- Mixer c. 1858

Member of the Minnesota Senate from the 18th District
- In office December 2, 1857 – December 6, 1859
- Governor: Samuel Medary

Personal details
- Born: January 29, 1824 Unionville, Ohio, U.S.
- Died: May 5, 1904 (aged 80) Minneapolis, Minnesota, U.S.
- Resting place: Lakewood Cemetery

= Elijah T. Mixer =

American politician and businessman (1824–1904)

Elijah T. Mixer (January 29, 1824 – May 5, 1904) was an American politician, educator, and businessman who served a farming instructor to Native Americans in Minnesota. Mixer served a single term in the Minnesota Senate from 1857 to 1859 before working for the Saint Paul and Pacific Railroad.

== Early life ==
Mixer was born in Unionville, Ohio on January 29, 1824. He was the son of Phineas Mixer Jr. and Dorcas Mixer.

== Politics ==
In 1848 Mixer was appointed by President of the United States James K. Polk to serve as a farming instructor and Indian agent to the Ho-Chunk living in Minnesota Territory in Winnebago, Minnesota. Mixer first moved to Minnesota Territory in 1849 and settled in Henderson, Minnesota.

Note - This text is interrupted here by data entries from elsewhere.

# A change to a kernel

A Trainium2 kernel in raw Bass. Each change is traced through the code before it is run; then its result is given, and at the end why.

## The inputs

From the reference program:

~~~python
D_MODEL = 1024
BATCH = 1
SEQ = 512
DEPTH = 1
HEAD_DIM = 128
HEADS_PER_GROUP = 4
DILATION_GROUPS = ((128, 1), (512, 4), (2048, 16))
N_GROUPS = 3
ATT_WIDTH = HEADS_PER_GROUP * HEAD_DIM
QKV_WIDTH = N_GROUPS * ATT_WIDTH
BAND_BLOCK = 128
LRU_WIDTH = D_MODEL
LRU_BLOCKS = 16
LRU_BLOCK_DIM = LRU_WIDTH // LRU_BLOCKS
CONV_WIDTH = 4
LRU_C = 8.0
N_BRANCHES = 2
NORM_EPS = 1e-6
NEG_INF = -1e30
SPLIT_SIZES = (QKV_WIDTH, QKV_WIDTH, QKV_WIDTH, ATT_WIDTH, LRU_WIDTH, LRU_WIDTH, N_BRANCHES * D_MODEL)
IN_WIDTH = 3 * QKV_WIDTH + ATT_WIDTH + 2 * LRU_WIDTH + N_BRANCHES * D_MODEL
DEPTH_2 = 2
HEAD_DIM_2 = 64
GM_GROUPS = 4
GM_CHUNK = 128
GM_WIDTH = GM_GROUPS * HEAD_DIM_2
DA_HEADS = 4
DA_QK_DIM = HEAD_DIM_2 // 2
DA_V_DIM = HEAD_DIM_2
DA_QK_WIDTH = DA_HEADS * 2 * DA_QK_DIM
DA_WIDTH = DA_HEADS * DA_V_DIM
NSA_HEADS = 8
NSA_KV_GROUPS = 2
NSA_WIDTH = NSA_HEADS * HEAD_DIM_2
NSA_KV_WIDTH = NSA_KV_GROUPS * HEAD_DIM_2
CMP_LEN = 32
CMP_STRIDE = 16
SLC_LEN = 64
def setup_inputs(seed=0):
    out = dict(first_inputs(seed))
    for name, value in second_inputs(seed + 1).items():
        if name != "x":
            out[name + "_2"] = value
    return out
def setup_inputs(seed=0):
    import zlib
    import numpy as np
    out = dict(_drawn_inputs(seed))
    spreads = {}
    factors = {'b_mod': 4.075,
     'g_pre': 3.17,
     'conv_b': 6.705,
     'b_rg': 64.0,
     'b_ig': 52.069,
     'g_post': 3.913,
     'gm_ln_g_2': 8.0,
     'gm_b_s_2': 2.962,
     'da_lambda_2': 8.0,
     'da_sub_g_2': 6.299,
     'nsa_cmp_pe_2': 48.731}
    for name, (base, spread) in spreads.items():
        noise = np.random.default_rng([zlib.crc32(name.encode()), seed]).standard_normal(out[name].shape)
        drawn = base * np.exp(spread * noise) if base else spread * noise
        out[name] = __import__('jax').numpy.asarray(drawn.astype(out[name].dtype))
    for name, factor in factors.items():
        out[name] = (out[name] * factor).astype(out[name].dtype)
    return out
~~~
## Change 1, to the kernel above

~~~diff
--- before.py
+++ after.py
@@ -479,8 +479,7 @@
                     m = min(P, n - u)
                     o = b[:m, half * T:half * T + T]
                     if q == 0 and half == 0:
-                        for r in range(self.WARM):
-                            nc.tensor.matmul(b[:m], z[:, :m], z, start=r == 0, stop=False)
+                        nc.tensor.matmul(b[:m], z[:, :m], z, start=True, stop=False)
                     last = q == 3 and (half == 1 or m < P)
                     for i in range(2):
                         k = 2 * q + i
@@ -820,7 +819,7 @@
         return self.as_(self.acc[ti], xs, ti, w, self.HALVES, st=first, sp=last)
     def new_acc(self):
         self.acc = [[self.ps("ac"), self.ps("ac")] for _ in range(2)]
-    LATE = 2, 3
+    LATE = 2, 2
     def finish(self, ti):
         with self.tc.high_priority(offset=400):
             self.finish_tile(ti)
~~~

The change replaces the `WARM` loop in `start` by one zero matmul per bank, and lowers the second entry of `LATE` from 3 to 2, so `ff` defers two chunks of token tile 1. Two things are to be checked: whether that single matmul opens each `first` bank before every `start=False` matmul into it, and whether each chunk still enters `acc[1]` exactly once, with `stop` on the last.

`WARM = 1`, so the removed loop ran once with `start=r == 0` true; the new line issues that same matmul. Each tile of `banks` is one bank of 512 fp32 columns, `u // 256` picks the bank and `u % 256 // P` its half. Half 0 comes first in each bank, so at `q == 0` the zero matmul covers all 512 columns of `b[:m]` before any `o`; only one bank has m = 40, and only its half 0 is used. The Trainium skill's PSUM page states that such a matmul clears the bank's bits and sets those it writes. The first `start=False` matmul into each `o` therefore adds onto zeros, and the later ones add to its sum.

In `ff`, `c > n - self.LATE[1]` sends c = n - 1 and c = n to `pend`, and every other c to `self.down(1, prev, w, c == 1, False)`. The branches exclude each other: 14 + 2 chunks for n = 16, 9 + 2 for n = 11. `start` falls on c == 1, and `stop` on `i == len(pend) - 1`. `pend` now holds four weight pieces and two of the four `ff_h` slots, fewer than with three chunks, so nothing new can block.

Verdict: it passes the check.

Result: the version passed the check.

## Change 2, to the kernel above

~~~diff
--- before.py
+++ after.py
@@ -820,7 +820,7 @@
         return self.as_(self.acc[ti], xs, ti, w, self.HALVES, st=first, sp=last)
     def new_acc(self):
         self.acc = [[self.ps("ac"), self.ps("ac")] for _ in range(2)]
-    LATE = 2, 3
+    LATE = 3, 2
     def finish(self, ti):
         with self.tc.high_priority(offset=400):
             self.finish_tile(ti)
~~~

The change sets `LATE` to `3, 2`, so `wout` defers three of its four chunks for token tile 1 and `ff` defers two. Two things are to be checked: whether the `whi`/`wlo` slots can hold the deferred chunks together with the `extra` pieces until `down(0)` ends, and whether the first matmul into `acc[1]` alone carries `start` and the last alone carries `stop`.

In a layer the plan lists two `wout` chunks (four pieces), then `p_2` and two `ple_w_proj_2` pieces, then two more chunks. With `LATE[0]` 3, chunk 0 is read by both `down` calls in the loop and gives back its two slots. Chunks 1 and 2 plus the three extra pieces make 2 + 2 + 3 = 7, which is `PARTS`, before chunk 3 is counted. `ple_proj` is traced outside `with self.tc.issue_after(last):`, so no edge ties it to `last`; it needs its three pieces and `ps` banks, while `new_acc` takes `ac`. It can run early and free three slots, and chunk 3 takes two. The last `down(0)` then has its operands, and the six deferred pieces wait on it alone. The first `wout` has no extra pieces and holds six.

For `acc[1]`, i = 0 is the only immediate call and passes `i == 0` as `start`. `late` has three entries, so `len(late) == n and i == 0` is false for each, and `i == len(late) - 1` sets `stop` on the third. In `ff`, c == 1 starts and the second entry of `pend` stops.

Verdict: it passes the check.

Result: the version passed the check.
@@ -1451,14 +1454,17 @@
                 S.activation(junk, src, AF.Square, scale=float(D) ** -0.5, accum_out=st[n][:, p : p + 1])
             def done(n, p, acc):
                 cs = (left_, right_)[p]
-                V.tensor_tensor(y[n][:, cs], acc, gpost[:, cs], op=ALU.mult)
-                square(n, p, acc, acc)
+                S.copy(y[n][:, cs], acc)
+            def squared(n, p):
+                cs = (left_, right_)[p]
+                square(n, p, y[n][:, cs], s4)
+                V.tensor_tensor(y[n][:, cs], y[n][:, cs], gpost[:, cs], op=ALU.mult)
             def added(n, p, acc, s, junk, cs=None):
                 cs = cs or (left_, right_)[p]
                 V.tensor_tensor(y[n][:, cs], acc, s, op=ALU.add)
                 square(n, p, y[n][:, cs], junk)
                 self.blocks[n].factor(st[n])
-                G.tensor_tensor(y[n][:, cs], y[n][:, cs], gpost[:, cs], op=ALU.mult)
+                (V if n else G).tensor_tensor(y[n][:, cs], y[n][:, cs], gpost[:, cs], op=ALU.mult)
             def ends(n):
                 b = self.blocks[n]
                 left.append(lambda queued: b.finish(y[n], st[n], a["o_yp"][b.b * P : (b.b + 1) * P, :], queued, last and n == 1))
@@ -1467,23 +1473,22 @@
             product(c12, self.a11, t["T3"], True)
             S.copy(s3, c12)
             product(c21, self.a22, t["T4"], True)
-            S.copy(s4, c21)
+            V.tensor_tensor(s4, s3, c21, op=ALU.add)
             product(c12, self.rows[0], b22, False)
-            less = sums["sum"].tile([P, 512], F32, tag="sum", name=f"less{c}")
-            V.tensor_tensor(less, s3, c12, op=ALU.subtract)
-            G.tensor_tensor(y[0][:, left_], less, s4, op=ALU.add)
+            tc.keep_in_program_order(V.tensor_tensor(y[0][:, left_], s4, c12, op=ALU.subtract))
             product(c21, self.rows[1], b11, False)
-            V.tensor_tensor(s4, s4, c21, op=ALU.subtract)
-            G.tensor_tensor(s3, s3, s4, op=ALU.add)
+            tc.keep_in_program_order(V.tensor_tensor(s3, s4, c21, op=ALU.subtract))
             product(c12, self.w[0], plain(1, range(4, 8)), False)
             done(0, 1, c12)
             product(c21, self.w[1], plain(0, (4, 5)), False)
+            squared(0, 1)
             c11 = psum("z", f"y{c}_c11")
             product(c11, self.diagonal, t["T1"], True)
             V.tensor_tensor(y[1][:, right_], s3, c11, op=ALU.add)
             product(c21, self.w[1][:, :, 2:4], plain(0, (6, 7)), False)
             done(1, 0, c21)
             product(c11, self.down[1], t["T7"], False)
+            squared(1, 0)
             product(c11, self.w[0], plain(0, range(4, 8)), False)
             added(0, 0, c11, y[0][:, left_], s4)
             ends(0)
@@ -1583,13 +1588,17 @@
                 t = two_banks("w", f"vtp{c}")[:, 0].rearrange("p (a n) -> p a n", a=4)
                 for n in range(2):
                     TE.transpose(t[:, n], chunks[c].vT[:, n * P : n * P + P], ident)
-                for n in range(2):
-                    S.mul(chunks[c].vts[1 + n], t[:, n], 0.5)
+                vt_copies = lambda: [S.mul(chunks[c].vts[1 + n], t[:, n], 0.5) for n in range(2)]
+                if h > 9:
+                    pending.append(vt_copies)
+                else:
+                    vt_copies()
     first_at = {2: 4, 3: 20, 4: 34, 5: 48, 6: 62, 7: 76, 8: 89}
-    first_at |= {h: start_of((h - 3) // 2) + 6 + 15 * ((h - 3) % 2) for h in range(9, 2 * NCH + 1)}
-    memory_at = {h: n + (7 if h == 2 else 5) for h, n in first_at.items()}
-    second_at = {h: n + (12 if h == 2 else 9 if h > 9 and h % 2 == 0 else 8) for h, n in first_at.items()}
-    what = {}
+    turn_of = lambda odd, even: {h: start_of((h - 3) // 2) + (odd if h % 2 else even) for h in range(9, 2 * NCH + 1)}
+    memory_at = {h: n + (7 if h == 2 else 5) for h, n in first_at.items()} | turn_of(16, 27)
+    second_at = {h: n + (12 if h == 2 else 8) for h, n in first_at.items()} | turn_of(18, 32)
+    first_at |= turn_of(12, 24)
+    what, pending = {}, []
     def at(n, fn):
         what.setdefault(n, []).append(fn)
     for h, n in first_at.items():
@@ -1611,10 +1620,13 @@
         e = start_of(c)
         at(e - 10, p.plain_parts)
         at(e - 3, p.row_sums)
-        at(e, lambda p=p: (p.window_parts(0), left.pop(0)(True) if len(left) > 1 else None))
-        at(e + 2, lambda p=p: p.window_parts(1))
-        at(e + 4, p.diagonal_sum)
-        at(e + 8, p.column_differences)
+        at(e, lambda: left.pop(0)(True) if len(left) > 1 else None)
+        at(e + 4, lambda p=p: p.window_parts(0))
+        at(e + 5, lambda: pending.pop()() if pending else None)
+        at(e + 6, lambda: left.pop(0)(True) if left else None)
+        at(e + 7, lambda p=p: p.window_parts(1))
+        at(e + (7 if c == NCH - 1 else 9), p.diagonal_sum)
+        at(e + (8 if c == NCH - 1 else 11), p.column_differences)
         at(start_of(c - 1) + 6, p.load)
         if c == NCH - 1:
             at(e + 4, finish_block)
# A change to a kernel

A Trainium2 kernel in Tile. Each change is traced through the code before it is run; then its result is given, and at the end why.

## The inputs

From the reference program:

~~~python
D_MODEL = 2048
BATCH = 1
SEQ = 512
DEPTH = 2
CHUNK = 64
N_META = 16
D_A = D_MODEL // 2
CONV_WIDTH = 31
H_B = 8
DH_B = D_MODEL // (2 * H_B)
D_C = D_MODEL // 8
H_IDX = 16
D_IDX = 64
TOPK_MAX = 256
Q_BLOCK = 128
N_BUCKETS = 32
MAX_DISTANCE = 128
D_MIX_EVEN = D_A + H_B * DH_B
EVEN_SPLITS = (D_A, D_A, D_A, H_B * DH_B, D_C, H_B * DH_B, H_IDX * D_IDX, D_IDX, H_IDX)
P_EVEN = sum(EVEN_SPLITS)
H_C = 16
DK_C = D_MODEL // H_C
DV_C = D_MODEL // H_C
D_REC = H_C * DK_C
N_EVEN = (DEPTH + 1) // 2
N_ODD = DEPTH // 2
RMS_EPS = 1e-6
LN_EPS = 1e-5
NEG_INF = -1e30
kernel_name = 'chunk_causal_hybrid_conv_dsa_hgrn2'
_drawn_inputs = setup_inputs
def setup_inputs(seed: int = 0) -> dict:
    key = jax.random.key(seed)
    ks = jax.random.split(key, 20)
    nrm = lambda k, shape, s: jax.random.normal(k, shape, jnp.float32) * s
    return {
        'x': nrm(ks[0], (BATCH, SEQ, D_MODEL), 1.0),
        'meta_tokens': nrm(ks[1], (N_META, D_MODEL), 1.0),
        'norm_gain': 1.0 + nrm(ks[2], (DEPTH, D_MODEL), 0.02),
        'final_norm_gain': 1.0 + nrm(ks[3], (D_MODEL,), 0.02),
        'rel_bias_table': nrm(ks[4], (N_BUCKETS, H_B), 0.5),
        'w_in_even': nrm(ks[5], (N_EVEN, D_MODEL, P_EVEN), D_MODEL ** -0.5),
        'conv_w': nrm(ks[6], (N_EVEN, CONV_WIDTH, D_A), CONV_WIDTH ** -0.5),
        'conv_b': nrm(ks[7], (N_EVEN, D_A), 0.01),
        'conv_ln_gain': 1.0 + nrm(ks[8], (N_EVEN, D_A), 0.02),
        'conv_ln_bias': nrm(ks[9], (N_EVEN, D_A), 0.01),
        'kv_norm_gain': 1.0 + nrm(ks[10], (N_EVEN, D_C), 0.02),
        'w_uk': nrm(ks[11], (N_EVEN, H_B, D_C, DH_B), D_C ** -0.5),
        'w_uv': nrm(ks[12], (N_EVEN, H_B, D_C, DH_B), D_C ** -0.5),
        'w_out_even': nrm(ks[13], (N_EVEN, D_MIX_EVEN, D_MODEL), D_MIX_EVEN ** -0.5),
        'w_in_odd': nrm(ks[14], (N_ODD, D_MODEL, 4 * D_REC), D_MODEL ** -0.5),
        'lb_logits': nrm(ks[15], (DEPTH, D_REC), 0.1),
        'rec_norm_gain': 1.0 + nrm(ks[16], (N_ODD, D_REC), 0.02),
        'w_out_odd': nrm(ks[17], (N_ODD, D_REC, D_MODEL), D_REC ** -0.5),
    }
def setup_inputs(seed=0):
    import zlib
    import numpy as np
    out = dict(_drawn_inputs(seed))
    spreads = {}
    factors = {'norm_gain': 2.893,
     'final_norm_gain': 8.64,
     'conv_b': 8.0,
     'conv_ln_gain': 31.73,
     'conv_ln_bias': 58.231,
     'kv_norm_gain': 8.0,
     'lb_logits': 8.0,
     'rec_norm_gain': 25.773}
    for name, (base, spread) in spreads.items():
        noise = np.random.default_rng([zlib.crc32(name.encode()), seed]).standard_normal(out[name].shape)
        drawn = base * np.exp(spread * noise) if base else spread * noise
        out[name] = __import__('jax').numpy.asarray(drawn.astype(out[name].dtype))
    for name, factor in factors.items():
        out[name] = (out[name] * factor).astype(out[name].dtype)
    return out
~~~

Mixer campaigned for a position in the Minnesota Legislature as a member of the Minnesota Senate in 1857. Mixer won the election on October 13, 1857 as a representative of Minnesota's 18th Senate district. At the time the district consisted of Sibley County, McLeod County, and Renville County. Mixer served during the 1st Minnesota Legislature from December 2, 1857 to December 6, 1859. During his term Mixer served on the Elections, Roads and Bridges, State Affairs, and State Prison Committees.

== Railroad career ==
Following his term in the Minnesota Senate, Mixer worked as a railroad foreman for the Saint Paul and Pacific Railroad. Mix was later a foreman for the Great Northern Railway following its consolidation with the Saint Paul Pacific Railroad in 1879 under James J. Hill.

== Death ==
Mixer died on May 5, 1904 in Minneapolis; he is buried in Lakewood Cemetery.